= Connie Dover =

American singer-songwriter

Connie Dover is an American singer-songwriter who primarily writes and performs Celtic music and American folk music. Born in Arkansas and raised in Kansas City, Missouri, she started her career playing bluegrass before joining Celtic band Scartaglen in the early 1980s. In the 1990s, she began a solo career and has released four solo albums since 1991's Somebody, all on the Taylor Park Music label, with noted Scottish musician Phil Cunningham of Silly Wizard serving as producer. She completed recording a CD of traditional Christmas songs and carols with the Kansas City Chamber Orchestra, entitled The Holly and the Ivy, which was released in 2008.

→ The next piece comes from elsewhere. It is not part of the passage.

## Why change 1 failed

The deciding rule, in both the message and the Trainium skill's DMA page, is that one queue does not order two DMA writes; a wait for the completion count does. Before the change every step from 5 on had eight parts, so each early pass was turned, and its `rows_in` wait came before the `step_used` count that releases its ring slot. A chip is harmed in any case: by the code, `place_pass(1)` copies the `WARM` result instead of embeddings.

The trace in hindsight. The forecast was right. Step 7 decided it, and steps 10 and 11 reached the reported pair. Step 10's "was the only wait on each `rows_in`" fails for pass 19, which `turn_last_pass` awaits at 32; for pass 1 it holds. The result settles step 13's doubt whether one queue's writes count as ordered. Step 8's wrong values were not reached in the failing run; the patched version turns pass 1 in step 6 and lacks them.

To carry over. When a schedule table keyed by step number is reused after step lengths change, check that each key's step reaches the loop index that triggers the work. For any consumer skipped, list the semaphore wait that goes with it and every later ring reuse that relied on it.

Her broadcast performances include guest appearances and features on NPR's Weekend Edition (Saturday and Sunday), A Prairie Home Companion, The Thistle & Shamrock, Mountain Stage and E-Town.

Connie's work as a writer and composer has flourished alongside her performance career. She received a 2007 Emmy Award for her production of acoustic music for the KCPT public television production Bad Blood: The Border War that Triggered the Civil War. Her original music earned a Grand Prize in the 2007 Yellowstone & Teton Song Contest, sponsored by the Western Folklife Center (Elko, Nevada), and she is a recipient of the Speakeasy Prize in Poetry, sponsored by The Loft, America's largest independent literary center. Her book of poems, Winter Count, was published in 2007 by Unholy Day Press.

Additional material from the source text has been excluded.